A. Municipal Wastewater Treatment

Municipal Wastewater treatment processes use microbes for treatment. Microbes involved in nitrifying processes, anaerobic ammonia oxidation processes and methane fermenting processes are studies carefully for this purpose. The secondary treatment for wastewater involves the use of biological methods that approximate natural degradation processes. It sometimes includes chlorination to accomplish chemical oxidation and disinfection. In biological purification, the microbes bring about the following changes: Coagulation and flocculation of colloids and pseudocolloids Oxidation of carbonaceous matter to CO2

Nitrification i.e. oxidation of NH3 (derived from breakdown of nitrogenous organic matter to nitrite and then to nitrate) The two main processes involved are trickling/percolation filters: these are manufactured beds of crushed stone used to percolate the waste water. They consist of circular or rectangular beds, about 1.8m deep of well-graded media. (clinker,stone,gravel,coke or even coal) usually about 40mm in size but increasing to 100-150mm for bottom enclosed in walls of brick or concrete. The filters bring the wastewater into contact with air and with the biological slime on the filter. The slime contains bacteria mainly zoogloea, fungi, protozoa, especially ciliates and other living organisms. The effective zone for aerobic bacterial activity is 2-3mm below the surface of the slime and their decomposition by the bacteria and fungi in the slime. Absorption and adsorption of solid and suspended matter takes place from the wastewater into and onto the slime. The slimes develop and proliferate on the surfaces of filtering medium over which the water trickles. This is followed by decomposition and synthesis of both the soluble substances and sludge forming solids. Near the top of the trickling filter, aerobic growth is important but further down, where less atmospheric oxygen diffuses, anaerobic action becomes predominant. When the slime layers become very thick, they slough off and can be removed. A large number of scouring animals like worms, flies and larvae are present in the filters which fed upon the biological film of slime preventing its overgrowth. The capacity of a filter can be increased by recirculation. This usually involves the biological filtration of settled sewage, which has been diluted, with a proportion of settled purified effluent from the filters. OXIDATION PONDS: Also known as stabilization ponds, or lagoons, these are used for the simple secondary treatment of sewage effluents in rural communities and some industries. Such ponds are inexpensive to build and operate but require large areas of land. Generally, a 2 stage operation ensues. The 1st stage is analogous to primary treatment; the sewage pond is deep enough so that conditions are anaerobic. Sludge settles

down in this stage. In the 2nd stage, which roughly corresponds to secondary treatment; effluent is pumped into an adjoining pond/s shallow enough to be aerated by wave action. Heterotrophic bacteria (organisms requiring organic compounds for growth and reproduction, the organic compounds serve as sources of carbon and energy) degrade sewage organic matter within the ponds, producing cellular material and mineral products that support the growth of algae. The proliferation of algal population in these lagoons produces oxygen that replenishes the oxygen depleted by the heterotrophic bacteria, permitting continued organic matter decomposition. Because oxygenation is usually achieved by diffusion and by the photosynthetic activity of algae, such ponds need to be shallow. Typically, these are less than 10 feet deep which maximizes the euphoric zone for algal growth. The degradation of organic matter in these ponds is relatively slow and residence time for the treatment of domestic sewage maybe as long as a week. If properly operated the ponds are reasonably free from bad smells, possibly due to deodorizing effect of the chlorophyll in the algae. Treatment of sewage in such ponds usually gives a good reduction in BOD. Algae from these ponds are rich in proteins and fat may be used as cheap animal feed.

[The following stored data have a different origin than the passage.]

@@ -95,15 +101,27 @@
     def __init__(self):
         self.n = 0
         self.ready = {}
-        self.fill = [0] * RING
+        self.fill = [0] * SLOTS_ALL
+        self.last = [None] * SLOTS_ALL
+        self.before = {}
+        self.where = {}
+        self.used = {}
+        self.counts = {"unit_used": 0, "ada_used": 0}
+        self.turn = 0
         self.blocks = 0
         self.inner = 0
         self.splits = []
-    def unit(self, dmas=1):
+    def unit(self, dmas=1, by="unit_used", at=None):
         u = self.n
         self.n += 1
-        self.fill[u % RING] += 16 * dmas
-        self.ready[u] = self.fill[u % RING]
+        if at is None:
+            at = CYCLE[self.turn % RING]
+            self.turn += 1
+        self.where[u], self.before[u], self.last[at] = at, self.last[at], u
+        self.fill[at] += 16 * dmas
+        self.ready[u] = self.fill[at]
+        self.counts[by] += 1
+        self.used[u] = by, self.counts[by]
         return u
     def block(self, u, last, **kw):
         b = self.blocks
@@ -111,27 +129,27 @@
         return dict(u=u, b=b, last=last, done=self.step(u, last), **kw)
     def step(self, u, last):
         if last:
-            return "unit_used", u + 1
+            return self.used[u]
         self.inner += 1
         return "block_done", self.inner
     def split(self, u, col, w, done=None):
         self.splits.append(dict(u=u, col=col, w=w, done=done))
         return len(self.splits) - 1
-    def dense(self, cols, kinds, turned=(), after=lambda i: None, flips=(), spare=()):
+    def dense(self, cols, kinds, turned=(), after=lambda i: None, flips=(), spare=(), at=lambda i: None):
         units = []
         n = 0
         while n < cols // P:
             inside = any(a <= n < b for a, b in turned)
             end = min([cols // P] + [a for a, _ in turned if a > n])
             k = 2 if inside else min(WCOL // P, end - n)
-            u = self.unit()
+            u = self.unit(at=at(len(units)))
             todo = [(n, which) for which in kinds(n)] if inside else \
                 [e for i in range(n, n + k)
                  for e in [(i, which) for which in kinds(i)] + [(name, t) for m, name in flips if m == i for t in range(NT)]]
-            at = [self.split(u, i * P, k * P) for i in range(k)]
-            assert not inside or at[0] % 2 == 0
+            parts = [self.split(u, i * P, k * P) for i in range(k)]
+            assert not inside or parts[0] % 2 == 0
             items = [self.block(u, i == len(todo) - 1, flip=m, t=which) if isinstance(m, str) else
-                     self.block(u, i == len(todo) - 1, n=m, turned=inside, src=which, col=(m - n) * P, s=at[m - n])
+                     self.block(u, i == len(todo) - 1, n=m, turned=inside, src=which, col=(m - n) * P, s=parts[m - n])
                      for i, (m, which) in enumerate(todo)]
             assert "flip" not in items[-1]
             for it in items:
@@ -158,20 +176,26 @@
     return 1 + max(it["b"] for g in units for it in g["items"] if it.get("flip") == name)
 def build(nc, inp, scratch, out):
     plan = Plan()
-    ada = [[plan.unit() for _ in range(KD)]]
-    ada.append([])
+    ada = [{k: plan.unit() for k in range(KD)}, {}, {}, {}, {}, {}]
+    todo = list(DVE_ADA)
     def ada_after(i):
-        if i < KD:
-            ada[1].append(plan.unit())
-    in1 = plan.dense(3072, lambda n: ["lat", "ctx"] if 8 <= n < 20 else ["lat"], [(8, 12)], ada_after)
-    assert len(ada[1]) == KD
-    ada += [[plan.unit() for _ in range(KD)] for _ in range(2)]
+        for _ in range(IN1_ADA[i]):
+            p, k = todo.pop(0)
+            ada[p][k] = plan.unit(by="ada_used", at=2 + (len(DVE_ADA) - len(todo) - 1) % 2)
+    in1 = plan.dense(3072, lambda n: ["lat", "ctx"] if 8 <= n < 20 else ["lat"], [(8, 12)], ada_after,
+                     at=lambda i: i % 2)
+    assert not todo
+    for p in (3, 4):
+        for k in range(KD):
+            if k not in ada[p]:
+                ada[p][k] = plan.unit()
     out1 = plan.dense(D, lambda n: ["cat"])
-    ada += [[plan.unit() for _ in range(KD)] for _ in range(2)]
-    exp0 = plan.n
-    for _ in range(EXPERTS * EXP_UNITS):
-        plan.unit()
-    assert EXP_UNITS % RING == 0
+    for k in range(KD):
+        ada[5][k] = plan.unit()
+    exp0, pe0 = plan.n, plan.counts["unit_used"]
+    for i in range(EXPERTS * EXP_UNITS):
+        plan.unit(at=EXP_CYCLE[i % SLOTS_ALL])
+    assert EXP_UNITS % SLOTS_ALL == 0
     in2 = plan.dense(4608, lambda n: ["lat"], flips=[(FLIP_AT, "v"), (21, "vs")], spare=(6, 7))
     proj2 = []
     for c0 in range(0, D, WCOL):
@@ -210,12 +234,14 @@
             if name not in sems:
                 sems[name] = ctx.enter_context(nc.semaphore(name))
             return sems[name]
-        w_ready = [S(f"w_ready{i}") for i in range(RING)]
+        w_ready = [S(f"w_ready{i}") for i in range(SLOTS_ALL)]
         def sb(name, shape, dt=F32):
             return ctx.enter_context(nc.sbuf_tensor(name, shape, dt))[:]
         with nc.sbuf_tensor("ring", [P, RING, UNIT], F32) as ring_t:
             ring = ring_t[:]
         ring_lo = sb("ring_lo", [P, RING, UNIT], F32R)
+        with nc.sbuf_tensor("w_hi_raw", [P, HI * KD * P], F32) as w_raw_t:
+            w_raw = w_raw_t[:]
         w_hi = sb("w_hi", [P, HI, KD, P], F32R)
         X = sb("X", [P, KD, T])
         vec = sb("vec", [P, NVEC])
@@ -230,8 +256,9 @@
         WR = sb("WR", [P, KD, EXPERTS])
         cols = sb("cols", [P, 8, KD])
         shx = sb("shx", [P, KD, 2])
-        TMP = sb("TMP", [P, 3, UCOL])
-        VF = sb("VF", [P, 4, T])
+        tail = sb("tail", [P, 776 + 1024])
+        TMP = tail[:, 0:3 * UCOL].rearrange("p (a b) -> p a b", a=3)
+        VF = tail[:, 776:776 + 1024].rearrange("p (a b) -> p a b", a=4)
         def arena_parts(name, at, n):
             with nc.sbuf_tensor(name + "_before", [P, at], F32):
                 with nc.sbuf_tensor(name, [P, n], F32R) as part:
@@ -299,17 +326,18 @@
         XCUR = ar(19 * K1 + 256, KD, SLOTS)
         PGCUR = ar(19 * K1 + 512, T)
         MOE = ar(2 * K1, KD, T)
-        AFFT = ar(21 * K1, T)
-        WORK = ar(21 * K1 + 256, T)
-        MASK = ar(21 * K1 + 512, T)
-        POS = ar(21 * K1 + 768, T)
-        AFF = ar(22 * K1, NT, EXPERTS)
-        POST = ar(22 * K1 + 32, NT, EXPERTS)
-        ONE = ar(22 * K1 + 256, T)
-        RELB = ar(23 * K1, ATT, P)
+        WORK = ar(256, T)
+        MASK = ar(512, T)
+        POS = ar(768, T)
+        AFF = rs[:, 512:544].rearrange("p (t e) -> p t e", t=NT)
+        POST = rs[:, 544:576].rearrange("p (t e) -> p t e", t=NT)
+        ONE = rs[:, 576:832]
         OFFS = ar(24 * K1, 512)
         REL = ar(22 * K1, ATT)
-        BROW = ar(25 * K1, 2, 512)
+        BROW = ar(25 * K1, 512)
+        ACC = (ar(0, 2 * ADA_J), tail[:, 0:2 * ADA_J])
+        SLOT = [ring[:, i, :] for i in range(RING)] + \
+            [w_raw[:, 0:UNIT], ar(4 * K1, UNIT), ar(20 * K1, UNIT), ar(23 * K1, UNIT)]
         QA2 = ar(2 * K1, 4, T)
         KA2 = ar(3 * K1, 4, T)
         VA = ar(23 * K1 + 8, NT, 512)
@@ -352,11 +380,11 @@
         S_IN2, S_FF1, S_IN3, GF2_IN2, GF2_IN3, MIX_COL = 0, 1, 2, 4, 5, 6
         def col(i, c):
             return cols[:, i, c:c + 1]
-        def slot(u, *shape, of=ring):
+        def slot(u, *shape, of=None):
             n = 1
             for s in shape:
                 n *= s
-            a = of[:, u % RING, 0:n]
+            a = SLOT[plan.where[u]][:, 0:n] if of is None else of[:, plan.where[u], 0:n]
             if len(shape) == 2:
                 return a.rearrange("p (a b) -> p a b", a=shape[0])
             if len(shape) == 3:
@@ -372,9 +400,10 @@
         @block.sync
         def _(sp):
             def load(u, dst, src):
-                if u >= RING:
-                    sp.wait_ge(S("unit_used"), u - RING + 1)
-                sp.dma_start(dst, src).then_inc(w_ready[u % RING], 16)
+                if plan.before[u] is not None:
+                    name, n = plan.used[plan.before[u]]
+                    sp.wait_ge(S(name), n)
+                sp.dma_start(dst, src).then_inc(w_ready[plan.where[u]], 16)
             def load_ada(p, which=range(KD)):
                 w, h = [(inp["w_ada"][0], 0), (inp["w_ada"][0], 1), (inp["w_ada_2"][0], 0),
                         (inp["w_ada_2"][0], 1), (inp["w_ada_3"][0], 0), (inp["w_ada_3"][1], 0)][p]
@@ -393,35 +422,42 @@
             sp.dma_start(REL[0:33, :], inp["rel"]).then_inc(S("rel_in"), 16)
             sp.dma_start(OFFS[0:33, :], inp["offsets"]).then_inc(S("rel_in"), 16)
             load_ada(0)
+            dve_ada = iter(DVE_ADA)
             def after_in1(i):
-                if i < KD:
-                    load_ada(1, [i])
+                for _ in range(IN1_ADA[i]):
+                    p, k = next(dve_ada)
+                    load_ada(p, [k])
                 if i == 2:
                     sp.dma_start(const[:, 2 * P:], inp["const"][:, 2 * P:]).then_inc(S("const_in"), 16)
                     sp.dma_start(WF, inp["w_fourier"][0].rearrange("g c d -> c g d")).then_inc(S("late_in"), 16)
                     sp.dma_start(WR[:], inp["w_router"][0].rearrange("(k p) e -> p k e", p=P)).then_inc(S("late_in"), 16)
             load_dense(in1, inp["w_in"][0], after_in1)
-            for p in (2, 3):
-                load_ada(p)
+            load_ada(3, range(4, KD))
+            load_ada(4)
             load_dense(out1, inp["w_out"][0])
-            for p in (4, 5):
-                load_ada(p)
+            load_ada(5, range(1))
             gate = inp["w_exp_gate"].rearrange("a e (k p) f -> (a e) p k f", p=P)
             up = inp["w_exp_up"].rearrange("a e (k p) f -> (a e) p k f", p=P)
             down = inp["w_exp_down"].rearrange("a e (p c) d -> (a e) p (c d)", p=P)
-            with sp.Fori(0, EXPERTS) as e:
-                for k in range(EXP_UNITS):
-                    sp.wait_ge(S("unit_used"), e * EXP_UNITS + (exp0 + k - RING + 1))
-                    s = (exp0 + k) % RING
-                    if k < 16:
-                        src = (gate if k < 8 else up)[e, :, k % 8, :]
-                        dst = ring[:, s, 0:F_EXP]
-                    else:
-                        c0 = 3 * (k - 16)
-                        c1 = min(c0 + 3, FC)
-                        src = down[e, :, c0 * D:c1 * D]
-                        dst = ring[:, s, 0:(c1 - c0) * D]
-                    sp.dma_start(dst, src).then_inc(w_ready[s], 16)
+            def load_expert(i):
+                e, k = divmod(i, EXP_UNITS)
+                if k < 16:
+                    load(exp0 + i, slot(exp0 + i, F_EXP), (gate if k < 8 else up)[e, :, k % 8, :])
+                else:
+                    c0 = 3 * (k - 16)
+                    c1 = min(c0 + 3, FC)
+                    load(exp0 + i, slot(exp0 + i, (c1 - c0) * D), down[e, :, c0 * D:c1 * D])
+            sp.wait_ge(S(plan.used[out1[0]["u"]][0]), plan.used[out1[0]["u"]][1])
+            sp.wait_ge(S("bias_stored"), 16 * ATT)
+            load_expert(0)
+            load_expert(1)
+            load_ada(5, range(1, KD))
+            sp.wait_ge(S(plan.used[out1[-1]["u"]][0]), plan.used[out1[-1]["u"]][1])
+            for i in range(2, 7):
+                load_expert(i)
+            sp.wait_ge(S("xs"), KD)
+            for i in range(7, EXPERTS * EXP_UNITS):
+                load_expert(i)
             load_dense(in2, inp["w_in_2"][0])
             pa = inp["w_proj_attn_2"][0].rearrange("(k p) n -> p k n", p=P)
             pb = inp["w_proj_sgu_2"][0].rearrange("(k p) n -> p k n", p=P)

B. Hazardous Waste Treatment

Metals are common contaminants worldwide. Long-term deposition of metals in soils can lead to accumulation, transport and biotoxicity/zootoxicity caused by mobility and bioavailability of significant fraction of the metals. Contaminant bioavailability is increasingly being used as a key indicator of potential risk that contaminants pose to both environmental and human health. However, the definition of bioavailability and the concepts on which it is based are still unclear, the methods adopted for its measurement vary and as such there is no single standard technique for the assessment of either plant availability of contaminants or their ecotoxicological impacts on soil biota. Moreover,

bioavailability is often assumed to be static in nature where most decisions on risk and remediation are based on laboratory estimations of the bioavailable fraction, which may vary with time, nature of species as well as with temporal variation in environmental factors. Because of their immutable nature, strict natural attenuation processes alone may not be sufficient in mitigating the risks from metals. However, accelerating these processes with human interference (i.e., assisted natural remediation) that effectively immobilizes metals might be a viable option. Application to soils of certain amendments that enhance key biogeochemical processes in soils that effectively immobilize metals have already been demonstrated in Europe and North America on a field scale. Case studies using lime, phosphate and biosolid amendments have demonstrated, under field conditions, enhanced natural remediation resulting in substantially improved vegetation growth, invigorated microbial population and diversity, and reduced offsite metal transport. Depending on soil/hydrogeochemical properties, source term and metal form/species, and land use, the immobilization efficacy induced by such assisted natural remediation may be enduring. The use of green plants as a remediation tool in environmental cleanup has also offered some potential. Plants can uptake and bioaccumulate (phytoextraction) as well as immobilize (phytoimmobilization) certain trace elements, in conjunction with their rhizospheric processes. While long-term stability of certain metal complexes, such as metal pyromorphites has been shown in model systems, the influence of plant roots and its microbial and mycorrhizal association on such stability is unknown. A suite of chemical and biological tests are available to monitor the efficacy of assisted natural remediation.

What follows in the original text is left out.